The Role of DNA Mismatch Repair in Platinum Drug Resistance¹ Free

Loss of DNA mismatch repair occurs in many types of tumors. The effect of the loss of DNA mismatch repair activity on sensitivity to cisplatin and a panel of analogues was tested using two pairs of cell lines proficient or deficient in this function. HCT116+ch2, a human colon cancer cell line deficient in hMLH1, was 2.1-fold resistant to cisplatin and 1.3-fold resistant to carboplatin when compared to a subline complemented with chromosome 3 expressing a wild-type copy of hMLH1. Likewise, the human endometrial cancer cell line HEC59, which is deficient in hMSH2, was 1.8-fold resistant to cisplatin and 1.5-fold resistant to carboplatin when compared to a subline complemented with chromosome 2 with a wild-type hMSH2. In contrast to cisplatin and carboplatin, which form the same types of adducts in DNA, there was no difference in sensitivity between the DNA mismatch repair-proficient and -deficient cell lines for oxaliplatin, tetraplatin, transplatin, JM335, or JM216. The formation of protein-DNA complexes that contained hMSH2 and hMLH1 was documented by mobility shift assay when nuclear extracts were incubated with DNA platinated with cisplatin but not with oxaliplatin.

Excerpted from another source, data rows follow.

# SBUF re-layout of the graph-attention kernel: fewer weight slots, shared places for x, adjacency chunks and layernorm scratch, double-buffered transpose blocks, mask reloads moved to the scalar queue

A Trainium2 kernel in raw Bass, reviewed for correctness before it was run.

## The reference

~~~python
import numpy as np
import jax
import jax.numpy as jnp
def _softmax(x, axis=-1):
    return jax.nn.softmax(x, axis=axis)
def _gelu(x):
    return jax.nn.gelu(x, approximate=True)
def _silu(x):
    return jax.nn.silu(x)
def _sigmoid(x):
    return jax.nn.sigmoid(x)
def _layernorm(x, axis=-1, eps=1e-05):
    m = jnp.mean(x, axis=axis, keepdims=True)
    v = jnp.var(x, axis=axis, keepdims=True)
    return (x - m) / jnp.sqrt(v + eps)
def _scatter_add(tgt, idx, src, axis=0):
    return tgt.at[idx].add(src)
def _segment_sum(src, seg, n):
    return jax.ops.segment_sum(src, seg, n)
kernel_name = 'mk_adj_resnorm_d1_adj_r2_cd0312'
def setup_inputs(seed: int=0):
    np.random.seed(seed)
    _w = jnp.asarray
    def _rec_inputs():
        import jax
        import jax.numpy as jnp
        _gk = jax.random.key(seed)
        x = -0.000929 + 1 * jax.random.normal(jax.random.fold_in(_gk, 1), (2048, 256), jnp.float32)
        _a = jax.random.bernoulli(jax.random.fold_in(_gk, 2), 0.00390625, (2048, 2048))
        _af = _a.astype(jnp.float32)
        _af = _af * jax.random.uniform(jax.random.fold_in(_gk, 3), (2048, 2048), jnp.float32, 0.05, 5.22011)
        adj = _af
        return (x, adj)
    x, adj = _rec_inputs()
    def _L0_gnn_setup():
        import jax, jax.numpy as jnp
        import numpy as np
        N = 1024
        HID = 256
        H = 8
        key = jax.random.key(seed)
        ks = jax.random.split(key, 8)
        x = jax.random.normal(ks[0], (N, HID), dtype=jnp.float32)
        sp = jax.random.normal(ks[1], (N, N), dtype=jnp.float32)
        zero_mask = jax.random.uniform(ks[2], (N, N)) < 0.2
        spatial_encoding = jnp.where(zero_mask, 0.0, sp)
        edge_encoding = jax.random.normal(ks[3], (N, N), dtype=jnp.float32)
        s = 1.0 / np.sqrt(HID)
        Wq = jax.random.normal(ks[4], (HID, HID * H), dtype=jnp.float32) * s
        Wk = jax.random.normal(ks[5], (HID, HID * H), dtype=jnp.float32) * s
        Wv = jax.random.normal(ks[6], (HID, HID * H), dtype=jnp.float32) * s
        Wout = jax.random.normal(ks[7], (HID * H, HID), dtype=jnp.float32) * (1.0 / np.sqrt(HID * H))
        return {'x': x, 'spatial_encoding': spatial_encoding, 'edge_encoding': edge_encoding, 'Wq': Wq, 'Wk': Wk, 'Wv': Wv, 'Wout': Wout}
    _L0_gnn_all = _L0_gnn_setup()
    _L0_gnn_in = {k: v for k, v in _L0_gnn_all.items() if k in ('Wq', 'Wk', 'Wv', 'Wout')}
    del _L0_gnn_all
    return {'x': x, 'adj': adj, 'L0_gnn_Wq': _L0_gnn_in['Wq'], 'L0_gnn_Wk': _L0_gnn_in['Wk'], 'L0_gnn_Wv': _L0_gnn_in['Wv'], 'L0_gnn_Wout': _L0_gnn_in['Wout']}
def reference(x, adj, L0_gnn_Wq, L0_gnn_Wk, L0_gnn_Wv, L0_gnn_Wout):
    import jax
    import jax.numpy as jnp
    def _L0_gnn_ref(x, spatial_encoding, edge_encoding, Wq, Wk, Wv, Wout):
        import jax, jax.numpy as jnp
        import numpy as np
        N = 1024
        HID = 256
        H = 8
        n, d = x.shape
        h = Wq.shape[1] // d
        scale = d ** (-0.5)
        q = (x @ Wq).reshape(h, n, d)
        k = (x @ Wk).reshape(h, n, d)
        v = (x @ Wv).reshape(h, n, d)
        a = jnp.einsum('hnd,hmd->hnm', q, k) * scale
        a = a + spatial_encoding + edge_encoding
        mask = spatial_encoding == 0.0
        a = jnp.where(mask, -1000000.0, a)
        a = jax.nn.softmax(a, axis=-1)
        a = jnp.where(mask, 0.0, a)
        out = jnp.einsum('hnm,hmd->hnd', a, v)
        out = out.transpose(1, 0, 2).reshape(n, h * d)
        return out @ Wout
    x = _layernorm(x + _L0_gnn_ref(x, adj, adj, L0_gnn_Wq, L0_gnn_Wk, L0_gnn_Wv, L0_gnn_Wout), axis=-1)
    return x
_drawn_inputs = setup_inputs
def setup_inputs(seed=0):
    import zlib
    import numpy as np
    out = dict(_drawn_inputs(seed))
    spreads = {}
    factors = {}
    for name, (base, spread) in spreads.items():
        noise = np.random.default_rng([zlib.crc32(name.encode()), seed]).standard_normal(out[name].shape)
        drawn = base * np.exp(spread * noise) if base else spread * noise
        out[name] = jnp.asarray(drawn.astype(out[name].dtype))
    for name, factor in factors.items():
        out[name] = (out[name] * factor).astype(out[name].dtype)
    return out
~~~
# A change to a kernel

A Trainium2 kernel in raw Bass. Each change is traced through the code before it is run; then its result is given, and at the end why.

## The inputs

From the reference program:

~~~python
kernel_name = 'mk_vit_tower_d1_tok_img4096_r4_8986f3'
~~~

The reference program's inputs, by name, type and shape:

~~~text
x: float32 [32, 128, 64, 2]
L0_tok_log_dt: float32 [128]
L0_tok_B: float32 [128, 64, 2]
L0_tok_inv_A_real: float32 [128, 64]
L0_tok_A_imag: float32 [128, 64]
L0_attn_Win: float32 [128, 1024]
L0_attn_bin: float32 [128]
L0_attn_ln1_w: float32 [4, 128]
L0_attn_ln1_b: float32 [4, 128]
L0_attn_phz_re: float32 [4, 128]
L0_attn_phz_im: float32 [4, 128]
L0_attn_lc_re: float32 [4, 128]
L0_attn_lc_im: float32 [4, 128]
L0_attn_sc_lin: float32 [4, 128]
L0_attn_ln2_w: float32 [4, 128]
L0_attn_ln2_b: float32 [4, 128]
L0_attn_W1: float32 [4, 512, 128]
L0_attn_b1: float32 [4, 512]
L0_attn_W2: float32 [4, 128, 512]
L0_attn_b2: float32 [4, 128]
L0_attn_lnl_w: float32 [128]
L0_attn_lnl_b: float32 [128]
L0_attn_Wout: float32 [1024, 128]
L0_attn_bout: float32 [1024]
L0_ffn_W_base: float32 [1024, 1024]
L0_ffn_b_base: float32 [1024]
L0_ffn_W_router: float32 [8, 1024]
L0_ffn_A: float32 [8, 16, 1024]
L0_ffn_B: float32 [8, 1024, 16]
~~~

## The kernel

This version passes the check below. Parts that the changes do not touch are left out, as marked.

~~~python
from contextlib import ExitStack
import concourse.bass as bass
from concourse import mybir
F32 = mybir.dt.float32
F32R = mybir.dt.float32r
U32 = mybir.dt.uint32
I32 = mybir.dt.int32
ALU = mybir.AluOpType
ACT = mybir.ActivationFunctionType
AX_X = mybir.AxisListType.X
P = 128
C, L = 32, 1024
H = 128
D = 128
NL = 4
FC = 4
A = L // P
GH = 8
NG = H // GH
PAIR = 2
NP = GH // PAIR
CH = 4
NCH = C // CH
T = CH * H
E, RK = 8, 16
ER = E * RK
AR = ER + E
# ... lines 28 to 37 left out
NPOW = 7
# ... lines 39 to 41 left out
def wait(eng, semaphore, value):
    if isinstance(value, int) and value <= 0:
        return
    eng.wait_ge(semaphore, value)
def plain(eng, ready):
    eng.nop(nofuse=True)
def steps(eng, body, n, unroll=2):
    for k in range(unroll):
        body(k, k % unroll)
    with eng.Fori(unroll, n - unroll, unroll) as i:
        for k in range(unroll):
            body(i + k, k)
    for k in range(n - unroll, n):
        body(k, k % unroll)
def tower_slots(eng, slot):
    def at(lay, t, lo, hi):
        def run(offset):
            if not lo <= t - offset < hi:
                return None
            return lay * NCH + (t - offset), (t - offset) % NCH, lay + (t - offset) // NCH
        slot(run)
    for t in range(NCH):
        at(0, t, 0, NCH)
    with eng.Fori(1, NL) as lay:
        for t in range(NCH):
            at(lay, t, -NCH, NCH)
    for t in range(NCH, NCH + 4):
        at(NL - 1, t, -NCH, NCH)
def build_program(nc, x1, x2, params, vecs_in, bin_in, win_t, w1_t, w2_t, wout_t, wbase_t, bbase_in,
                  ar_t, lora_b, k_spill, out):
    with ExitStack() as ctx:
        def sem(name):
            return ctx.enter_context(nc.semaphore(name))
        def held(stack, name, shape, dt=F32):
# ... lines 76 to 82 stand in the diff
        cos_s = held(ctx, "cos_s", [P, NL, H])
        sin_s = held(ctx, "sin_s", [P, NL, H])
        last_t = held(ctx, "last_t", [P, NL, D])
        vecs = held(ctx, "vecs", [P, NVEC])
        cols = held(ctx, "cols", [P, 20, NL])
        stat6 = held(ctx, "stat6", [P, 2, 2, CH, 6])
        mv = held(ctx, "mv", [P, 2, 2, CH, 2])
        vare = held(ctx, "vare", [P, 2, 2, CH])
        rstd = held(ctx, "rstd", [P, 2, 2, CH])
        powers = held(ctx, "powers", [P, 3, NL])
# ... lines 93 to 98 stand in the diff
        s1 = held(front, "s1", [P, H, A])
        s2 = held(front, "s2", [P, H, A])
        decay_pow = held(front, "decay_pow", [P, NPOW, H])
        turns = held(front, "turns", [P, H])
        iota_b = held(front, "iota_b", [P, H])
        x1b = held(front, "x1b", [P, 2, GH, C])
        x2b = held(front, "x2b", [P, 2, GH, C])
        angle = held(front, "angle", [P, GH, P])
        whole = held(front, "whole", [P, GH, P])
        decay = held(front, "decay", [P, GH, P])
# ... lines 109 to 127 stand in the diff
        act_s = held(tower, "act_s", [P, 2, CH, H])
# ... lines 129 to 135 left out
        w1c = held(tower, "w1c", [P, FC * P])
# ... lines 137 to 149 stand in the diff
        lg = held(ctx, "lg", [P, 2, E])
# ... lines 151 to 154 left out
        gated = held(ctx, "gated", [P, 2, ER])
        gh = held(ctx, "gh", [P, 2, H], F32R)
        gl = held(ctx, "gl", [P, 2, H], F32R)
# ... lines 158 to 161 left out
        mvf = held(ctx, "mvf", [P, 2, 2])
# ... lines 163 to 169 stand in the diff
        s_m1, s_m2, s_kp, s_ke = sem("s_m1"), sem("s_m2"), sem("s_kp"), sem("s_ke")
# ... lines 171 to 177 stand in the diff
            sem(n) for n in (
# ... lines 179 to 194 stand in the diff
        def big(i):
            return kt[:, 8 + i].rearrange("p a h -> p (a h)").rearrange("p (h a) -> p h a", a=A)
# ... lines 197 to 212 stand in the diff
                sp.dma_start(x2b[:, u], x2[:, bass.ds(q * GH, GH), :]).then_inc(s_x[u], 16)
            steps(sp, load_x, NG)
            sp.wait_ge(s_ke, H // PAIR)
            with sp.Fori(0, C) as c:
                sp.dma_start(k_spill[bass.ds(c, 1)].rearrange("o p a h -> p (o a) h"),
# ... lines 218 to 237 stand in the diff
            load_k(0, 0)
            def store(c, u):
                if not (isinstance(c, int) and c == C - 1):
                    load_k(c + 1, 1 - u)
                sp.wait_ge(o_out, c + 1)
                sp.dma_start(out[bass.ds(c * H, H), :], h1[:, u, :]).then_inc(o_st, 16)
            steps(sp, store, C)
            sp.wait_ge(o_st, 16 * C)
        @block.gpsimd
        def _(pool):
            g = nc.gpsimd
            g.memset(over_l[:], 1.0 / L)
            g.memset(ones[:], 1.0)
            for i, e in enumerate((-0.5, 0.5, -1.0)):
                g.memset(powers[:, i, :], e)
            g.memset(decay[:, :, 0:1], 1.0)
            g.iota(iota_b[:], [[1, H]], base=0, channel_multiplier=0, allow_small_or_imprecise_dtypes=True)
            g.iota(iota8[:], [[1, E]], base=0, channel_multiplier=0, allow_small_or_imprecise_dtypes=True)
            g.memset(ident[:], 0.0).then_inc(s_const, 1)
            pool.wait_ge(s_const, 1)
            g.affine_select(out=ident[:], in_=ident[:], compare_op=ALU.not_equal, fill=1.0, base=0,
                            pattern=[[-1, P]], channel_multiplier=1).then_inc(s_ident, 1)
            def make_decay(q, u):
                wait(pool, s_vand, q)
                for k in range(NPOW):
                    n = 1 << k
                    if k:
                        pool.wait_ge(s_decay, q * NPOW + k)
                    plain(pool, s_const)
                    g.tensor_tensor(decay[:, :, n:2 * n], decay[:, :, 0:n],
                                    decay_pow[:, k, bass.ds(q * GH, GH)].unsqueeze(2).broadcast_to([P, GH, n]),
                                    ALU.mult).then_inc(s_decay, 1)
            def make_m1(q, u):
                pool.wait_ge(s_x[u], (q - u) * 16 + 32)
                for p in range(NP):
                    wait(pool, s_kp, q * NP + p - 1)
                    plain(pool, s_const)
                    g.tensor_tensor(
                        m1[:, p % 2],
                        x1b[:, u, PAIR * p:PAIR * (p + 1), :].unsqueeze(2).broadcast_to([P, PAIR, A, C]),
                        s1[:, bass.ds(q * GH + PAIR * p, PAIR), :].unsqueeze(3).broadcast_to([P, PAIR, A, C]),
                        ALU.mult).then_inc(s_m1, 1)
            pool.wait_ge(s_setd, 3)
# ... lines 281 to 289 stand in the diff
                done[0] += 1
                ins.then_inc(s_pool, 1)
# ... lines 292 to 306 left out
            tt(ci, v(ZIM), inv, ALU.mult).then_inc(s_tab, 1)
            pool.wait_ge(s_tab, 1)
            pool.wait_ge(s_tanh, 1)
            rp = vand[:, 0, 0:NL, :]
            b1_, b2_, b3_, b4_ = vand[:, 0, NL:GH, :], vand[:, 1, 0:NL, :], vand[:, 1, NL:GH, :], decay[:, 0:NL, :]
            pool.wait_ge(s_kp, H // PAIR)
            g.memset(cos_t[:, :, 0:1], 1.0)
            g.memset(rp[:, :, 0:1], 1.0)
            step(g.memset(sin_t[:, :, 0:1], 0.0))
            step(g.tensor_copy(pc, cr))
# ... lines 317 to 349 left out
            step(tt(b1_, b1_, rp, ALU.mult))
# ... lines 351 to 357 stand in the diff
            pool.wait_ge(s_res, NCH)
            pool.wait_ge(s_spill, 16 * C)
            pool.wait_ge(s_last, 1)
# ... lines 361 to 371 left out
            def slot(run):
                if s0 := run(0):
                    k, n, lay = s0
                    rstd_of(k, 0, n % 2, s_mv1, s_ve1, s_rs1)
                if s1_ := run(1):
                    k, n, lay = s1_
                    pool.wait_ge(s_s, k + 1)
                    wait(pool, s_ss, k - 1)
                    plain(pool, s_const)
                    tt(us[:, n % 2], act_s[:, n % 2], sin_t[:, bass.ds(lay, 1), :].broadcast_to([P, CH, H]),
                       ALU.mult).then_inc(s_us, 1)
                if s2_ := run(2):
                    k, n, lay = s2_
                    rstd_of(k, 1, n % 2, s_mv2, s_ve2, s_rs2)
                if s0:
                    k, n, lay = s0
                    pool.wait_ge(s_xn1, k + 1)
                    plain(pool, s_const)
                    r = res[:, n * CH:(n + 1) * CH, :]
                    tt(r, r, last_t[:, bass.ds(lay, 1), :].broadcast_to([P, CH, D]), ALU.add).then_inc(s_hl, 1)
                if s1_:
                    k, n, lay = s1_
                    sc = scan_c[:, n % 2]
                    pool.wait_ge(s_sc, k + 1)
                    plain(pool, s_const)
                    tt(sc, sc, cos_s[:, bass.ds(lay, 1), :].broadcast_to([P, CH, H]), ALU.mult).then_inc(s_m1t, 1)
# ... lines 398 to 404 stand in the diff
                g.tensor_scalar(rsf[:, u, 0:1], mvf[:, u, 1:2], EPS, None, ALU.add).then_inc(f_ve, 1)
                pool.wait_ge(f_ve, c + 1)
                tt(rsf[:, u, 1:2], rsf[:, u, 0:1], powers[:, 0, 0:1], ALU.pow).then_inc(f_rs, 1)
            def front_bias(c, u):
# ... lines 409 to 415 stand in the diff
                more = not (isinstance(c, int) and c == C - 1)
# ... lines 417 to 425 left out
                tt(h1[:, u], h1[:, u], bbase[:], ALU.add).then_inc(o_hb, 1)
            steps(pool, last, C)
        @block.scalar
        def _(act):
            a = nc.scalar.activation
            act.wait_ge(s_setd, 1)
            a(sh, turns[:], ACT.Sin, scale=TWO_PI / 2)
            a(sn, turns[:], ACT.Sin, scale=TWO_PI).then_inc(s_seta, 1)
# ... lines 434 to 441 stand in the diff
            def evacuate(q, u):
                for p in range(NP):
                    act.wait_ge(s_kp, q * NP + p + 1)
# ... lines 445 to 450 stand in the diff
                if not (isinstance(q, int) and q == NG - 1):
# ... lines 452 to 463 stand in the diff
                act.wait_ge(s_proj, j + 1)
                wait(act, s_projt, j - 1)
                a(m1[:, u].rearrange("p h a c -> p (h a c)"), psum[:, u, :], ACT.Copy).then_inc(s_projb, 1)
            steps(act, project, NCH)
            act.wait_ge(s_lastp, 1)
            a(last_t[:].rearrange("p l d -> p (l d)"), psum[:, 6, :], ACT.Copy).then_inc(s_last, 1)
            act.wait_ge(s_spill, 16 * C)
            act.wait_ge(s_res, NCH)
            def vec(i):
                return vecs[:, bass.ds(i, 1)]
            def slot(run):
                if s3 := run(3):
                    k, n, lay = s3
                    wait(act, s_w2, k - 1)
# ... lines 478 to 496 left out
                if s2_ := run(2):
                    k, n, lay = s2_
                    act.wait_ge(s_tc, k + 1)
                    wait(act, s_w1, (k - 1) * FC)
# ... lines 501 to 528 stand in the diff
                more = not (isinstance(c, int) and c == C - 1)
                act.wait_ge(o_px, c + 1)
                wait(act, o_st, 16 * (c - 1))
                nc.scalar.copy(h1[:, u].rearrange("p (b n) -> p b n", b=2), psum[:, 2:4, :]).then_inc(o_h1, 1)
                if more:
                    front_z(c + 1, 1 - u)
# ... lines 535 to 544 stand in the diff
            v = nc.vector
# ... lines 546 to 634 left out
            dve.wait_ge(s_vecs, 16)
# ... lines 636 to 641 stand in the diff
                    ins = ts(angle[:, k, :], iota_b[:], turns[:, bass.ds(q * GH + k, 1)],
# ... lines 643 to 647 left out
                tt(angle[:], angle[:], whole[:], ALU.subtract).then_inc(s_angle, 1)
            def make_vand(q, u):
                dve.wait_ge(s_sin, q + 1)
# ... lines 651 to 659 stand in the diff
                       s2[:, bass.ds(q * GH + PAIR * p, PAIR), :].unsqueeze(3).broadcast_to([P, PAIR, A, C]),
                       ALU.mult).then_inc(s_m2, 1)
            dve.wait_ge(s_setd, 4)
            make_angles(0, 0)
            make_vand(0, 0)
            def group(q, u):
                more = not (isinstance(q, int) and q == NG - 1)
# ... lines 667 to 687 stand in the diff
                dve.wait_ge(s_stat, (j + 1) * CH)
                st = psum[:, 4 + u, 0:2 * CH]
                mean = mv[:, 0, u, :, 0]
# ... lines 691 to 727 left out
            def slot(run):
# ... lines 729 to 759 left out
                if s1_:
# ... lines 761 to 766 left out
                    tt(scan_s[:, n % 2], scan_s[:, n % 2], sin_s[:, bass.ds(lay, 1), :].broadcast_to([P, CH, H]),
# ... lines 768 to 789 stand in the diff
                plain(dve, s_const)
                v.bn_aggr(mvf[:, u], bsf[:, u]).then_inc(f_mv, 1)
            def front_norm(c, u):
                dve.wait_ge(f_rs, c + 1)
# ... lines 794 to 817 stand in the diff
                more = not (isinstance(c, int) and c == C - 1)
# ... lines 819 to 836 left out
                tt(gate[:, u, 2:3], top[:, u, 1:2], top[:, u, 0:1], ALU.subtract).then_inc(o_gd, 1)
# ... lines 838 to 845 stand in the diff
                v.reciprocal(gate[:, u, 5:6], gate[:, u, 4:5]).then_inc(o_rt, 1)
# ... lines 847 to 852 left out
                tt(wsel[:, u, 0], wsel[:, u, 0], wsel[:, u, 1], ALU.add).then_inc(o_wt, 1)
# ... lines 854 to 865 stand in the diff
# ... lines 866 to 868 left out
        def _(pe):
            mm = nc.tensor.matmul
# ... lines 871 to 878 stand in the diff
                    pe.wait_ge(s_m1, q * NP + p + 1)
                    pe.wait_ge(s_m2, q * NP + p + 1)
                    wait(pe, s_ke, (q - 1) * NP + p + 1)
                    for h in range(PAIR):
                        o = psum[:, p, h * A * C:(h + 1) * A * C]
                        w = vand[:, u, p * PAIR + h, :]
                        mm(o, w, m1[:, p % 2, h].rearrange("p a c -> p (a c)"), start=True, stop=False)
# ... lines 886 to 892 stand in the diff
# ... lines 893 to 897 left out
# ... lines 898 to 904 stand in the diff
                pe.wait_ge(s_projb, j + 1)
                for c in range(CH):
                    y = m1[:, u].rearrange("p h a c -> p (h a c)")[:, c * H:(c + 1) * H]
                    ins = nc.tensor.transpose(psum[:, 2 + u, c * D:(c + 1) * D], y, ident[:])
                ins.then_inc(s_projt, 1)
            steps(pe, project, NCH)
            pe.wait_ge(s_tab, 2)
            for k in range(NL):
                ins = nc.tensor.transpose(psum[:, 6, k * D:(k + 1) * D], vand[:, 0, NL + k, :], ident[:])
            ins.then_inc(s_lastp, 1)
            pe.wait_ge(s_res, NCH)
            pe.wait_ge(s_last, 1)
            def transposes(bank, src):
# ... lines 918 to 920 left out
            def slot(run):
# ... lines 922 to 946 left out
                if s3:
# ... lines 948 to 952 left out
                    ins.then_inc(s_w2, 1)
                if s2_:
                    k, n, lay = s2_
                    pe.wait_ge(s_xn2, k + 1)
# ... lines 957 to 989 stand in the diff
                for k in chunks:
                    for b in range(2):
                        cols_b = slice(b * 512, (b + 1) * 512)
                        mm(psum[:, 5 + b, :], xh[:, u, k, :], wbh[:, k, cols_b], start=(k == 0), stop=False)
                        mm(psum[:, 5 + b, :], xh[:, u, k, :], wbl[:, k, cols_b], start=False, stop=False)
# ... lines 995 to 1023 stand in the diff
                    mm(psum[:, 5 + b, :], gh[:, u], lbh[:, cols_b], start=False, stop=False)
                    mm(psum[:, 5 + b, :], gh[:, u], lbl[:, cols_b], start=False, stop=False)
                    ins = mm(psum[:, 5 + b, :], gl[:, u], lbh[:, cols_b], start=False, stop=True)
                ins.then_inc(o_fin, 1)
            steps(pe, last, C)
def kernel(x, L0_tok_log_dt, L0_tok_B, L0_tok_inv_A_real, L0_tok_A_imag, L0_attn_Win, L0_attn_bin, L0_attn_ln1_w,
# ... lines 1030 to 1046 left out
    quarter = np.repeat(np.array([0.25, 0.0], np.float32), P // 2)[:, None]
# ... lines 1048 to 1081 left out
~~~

These results demonstrate a correlation between failure of the DNA mismatch repair proteins to recognize the platinum adduct and low-level resistance, suggesting a role for the DNA mismatch repair system in generating signals that contribute to the generation of apoptotic activity. They also identify the use of drugs whose adducts are not recognized as a strategy for circumventing resistance due to loss of DNA mismatch repair.